Interesting tidbits:
- There's a poster on the wall behind the hospital administrator lady with a familiar person shaped shadow on it.
- Both Peter and Olivia unconsciously smile when they're on the phone together (awwww).
- This episode establishes the relationship between Van Horne and Broyles that will come back into play in 3x04. As we know now, Van Horne is already dead here, and has been for years.
- The Observer cruises Broyles while he's on the phone with Olivia at the airport.
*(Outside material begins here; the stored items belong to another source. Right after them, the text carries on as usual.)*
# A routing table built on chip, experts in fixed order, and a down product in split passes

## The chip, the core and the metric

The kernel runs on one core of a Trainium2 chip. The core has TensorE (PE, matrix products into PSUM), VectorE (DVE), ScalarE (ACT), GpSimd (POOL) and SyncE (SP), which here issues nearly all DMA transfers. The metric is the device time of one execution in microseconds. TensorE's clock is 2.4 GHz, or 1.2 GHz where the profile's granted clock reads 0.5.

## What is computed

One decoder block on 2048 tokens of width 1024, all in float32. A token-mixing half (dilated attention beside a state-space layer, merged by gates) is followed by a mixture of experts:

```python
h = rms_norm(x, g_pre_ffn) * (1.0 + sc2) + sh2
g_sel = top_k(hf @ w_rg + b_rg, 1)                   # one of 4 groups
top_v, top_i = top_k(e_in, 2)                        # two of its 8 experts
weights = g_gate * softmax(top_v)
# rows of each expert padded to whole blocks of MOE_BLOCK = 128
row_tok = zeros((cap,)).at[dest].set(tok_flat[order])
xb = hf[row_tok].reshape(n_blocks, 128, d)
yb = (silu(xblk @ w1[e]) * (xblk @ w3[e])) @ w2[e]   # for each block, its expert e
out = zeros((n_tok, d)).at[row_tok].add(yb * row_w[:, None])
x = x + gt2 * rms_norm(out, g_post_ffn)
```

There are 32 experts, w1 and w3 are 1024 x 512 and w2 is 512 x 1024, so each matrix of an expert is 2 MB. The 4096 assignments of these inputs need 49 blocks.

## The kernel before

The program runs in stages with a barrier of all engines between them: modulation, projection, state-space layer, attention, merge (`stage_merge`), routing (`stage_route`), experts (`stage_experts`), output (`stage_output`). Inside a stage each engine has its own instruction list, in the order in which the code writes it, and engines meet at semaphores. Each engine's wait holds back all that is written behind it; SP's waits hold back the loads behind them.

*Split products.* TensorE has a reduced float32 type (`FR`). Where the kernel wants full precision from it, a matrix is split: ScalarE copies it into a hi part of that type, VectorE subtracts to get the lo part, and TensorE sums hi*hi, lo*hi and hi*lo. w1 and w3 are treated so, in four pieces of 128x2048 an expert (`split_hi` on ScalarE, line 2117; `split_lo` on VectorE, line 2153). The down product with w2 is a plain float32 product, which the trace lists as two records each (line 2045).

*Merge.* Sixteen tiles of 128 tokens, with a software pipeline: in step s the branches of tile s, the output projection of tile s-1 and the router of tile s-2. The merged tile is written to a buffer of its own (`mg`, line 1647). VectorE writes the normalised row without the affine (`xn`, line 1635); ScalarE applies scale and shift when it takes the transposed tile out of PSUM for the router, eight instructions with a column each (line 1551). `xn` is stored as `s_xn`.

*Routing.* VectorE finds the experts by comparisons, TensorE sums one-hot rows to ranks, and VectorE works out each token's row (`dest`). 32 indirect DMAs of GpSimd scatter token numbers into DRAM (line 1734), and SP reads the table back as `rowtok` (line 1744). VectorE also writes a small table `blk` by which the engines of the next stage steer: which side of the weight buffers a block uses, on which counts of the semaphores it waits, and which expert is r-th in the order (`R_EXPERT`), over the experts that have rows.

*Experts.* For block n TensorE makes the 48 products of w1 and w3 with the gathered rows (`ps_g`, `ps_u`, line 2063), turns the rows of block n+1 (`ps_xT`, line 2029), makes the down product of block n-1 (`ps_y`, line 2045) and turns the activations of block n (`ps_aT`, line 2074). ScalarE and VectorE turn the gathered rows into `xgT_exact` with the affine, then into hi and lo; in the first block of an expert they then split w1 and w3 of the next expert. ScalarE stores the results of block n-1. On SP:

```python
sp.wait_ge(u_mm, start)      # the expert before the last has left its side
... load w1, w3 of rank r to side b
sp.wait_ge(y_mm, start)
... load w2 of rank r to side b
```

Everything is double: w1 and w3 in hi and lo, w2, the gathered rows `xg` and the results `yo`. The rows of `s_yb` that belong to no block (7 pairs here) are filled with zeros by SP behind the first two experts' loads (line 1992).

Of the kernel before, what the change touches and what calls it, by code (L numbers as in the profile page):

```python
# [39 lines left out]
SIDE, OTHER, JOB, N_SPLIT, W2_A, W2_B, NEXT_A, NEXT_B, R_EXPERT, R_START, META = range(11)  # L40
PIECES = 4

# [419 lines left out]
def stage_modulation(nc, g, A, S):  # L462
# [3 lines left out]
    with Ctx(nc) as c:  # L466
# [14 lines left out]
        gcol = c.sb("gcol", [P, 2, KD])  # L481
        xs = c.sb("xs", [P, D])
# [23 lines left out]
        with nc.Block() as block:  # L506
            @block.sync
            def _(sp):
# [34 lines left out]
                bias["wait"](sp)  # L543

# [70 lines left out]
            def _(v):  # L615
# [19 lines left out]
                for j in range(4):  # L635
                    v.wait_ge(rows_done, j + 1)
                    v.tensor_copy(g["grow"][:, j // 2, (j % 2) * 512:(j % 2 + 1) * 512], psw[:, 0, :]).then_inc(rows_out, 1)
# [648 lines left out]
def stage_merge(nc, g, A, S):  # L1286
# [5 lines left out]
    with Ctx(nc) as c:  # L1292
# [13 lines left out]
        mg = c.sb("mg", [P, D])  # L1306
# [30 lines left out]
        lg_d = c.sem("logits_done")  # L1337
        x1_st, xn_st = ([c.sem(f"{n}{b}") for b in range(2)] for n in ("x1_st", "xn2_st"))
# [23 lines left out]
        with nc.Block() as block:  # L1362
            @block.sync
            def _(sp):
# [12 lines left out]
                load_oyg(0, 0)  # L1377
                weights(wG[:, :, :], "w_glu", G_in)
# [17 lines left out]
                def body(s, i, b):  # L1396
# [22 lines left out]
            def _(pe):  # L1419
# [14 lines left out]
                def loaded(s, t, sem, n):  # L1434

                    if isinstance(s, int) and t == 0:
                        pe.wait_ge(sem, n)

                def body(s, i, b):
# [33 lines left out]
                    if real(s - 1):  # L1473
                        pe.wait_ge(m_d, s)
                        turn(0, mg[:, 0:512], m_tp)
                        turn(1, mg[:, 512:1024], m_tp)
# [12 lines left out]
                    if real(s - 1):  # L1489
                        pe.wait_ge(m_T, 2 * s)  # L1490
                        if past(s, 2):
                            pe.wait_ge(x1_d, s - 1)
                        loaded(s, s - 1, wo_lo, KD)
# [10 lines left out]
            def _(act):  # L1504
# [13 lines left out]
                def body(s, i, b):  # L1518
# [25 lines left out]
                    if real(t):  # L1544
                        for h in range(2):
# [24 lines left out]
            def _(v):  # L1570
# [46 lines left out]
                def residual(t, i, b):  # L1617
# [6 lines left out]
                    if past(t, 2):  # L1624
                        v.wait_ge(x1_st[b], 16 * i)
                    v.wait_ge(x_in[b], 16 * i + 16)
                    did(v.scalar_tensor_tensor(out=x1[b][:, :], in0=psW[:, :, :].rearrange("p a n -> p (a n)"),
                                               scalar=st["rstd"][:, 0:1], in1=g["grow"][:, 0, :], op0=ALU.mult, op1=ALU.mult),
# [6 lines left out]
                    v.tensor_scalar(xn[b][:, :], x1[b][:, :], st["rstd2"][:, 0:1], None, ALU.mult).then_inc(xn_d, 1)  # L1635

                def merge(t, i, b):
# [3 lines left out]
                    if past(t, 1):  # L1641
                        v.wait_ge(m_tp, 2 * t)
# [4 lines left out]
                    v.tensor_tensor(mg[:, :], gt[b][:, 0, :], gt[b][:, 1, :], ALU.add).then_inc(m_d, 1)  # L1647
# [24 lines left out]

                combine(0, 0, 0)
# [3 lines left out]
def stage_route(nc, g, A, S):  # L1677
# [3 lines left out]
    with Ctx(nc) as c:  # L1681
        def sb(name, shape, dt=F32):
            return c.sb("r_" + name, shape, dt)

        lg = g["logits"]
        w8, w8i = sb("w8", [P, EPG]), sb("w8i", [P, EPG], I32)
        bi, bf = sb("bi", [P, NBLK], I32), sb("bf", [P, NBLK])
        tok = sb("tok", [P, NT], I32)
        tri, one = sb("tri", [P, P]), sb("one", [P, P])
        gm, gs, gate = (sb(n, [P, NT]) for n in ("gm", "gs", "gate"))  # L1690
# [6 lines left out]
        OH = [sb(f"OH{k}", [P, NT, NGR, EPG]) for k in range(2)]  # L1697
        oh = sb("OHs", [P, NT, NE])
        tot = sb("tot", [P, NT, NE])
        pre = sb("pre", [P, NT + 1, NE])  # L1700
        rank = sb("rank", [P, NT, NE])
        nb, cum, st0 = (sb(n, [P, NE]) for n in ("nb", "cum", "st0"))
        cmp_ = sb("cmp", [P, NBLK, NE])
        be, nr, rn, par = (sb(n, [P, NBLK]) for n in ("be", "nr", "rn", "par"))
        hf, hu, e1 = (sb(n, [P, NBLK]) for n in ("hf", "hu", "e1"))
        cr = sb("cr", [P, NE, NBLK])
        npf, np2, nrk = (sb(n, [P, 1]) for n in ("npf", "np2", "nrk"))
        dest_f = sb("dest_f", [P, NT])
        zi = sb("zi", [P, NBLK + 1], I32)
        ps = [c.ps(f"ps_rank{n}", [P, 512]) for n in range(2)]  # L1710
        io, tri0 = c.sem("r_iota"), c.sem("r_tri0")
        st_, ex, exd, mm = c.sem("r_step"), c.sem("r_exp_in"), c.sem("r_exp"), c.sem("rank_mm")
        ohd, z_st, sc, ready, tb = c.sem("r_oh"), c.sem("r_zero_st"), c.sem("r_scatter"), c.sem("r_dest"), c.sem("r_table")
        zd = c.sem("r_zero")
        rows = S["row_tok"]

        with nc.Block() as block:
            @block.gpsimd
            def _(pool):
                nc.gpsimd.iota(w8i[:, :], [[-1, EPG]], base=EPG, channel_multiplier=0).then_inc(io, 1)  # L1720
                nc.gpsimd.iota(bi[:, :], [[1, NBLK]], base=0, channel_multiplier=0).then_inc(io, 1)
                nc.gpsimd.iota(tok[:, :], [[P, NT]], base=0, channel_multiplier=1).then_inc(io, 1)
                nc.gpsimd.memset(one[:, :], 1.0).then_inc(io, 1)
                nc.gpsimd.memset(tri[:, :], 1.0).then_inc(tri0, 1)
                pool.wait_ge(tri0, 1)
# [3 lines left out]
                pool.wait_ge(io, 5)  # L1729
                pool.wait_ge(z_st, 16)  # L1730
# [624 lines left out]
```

- Speaking of which, Broyles is in an airport - because he flew to Washington? Is this a glimpse of all that off screen travel they must do?
- Interestingly, this episode establishes the undoubted existence of Extraterrestrial life in the Fringeverse, with very little fanfare.
And finally, What if Peter Bishop didn't exist?
Sadly, Peter really didn't have much to do in this episode. His role here was mostly sarcasm and charming comic relief, with a little bit of pointing the team down avenues they would eventually have explored anyway. However, it must be remembered that without Peter, it's highly unlikely that Walter would have ever been freed from St. Claire's, and Walter was instrumental in solving the formula. I think that if Peter (and by extension Walter) hadn't been present, the case might have turned out very differently, with more casualties, almost certainly including an innocent child. And Broyles might still be spending his nights staring at the ceiling, waiting for sleep to take him, and wondering if he'd ever solve the mystery that destroyed his family.